Imaginarium Kathrin Pechlof
Album info
Album-Release:
2013
HRA-Release:
19.08.2013
Album including Album cover
- 1 Gestalten 03:47
- 2 Imaginarium 06:34
- 3 Von Stille umwoben 03:01
- 4 Mikrosuite 03:52
- 5 Fernen wie sie vielleicht nur Vögel kennen 02:06
- 6 Kyrie 07:14
- 7 Triptychon 03:16
- 8 Das alte Ägypten 03:27
- 9 Teetotum 03:07
- 10 Les Cloches 04:28
Info for Imaginarium
Musical space for fantasy. Harpist Kathrin Pechlof leads the listener to a very unique musical world. In Pechlof's music the harp comes into its own in its own unique way. Harp tones resound: harsh, dry, beautiful, like delicately reverberating columns, as bright saxophone intonations, and a highly flexible bass nestle around. The three musicians play this excitingly unusual repertoire with open ears and an instinctive sense for one another. A music emerges that is filled with subtlety, discipline, and artistic lyricism - a cornucopia of fantasy for the listener created out of a music stripped to the essentials.

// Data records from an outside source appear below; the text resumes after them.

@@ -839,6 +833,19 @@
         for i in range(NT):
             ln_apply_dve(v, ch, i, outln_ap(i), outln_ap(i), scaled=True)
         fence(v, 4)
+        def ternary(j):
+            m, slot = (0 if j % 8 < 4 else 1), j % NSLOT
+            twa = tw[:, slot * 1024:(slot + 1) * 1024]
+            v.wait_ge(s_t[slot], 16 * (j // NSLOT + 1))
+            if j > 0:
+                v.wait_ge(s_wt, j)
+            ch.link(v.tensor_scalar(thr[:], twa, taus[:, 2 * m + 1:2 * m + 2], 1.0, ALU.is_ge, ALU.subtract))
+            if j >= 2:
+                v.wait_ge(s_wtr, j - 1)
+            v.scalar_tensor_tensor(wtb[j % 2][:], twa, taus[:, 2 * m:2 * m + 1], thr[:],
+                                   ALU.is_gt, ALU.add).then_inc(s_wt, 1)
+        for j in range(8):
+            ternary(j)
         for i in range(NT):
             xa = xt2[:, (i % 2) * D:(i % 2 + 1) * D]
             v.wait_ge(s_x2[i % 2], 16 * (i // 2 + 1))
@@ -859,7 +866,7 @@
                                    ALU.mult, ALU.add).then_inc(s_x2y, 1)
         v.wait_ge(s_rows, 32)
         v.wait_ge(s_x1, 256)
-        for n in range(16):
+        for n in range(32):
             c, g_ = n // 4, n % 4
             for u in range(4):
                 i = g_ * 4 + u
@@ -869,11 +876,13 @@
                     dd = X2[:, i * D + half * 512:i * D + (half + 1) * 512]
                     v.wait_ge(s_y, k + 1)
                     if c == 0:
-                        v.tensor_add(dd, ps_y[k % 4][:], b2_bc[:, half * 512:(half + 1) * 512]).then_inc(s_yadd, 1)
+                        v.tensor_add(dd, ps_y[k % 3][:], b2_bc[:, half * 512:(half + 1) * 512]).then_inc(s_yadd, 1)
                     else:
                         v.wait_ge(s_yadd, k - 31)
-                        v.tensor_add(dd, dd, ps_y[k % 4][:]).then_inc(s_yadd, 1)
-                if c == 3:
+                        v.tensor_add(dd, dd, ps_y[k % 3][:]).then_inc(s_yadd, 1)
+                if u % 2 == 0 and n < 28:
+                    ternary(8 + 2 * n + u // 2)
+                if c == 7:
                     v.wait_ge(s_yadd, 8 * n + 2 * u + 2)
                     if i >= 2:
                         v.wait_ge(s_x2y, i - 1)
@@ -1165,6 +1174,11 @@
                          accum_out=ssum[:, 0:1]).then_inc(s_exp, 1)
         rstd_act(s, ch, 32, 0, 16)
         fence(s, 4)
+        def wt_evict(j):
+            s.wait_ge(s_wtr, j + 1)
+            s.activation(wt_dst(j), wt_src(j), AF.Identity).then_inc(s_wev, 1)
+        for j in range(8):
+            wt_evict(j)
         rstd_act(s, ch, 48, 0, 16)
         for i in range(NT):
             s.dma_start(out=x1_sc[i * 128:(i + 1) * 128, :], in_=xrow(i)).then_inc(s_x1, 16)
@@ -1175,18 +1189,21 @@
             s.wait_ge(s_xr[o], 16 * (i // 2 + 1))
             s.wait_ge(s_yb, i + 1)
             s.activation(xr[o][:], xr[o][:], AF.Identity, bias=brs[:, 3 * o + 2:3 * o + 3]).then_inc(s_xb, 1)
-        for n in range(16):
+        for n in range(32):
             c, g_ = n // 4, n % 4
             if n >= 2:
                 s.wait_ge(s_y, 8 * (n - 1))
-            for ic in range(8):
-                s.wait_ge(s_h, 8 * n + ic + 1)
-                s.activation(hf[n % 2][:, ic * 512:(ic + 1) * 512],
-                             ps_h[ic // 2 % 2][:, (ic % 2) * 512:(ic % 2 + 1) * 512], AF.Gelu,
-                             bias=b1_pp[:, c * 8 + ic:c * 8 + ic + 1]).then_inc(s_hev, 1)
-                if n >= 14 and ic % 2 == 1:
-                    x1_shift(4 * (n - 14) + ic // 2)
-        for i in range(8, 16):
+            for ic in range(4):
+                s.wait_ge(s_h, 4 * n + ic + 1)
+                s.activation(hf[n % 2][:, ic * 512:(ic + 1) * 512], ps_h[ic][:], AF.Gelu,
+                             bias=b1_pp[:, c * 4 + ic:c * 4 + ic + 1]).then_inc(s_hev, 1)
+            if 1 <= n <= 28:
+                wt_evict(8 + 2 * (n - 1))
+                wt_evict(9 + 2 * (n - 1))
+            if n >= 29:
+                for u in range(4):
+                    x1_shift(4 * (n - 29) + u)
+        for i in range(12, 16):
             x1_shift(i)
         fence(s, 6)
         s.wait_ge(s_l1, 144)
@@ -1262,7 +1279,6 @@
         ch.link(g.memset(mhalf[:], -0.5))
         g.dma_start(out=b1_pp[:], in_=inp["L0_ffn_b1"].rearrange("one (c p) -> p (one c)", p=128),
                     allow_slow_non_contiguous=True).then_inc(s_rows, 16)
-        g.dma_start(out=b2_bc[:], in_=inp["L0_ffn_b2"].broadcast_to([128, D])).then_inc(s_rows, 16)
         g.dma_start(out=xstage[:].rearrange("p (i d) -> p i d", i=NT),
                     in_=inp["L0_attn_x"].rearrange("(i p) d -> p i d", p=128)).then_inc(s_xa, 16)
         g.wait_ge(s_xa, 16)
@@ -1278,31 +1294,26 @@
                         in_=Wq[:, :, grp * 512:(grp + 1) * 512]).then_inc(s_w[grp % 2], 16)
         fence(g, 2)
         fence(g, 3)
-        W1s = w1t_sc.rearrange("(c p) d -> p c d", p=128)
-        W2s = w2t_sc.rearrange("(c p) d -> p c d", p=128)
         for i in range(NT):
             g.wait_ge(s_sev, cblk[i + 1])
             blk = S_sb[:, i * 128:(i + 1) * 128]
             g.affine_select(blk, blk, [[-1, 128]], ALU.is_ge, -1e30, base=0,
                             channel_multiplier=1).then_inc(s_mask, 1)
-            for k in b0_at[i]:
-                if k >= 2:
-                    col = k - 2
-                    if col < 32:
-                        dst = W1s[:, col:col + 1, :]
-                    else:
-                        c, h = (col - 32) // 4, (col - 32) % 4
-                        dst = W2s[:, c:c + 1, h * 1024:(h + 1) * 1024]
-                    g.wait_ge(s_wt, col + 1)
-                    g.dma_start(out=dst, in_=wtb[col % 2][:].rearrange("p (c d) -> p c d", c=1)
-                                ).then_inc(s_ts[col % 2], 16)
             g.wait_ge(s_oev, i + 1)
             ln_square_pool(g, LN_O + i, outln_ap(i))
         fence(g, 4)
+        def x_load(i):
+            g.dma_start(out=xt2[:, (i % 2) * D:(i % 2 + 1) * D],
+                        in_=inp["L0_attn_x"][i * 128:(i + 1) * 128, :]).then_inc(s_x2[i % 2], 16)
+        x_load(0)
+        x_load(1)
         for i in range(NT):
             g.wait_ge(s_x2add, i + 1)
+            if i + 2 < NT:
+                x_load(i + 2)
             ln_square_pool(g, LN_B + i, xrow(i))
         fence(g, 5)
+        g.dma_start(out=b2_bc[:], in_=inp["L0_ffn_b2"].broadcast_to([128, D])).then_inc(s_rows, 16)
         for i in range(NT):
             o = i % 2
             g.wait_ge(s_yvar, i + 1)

How often do you say about a piece of music that you have never heard anything quite like it. In the case of this recording it is likely that many listeners will say exactly that. This music has its own beauty. An exciting yet softly-voiced adventure is here to be discovered. It begins with the instrumentation: harp, alto saxophone, and bass— totally out of the ordinary, yet sounding as natural as can be. And it carries over to the music, as if with its quiet, spare tonal colors, the music pierces light through a slowly opening door, gradually illuminating the space behind it. The spaces have been consciously created in every detail, subtly changing with every newly perceived angle. Let’s immediately get one thing straight; you are not about to hear the typical harp music with its sparkling runs and beguilingly sweet arpeggios. This will be a new experience. Pechlof does not want to play the leading role here; rather, her desire is to coalesce with the other two. Saxophonist Christian Weidner and bassist Robert Landfermann are Katherin Pechlof’s musical partners on Imaginarium, her first CD on Pirouet. The title already gives it away; the spaces involved here open up to the imagination—to the listener’s fantasy.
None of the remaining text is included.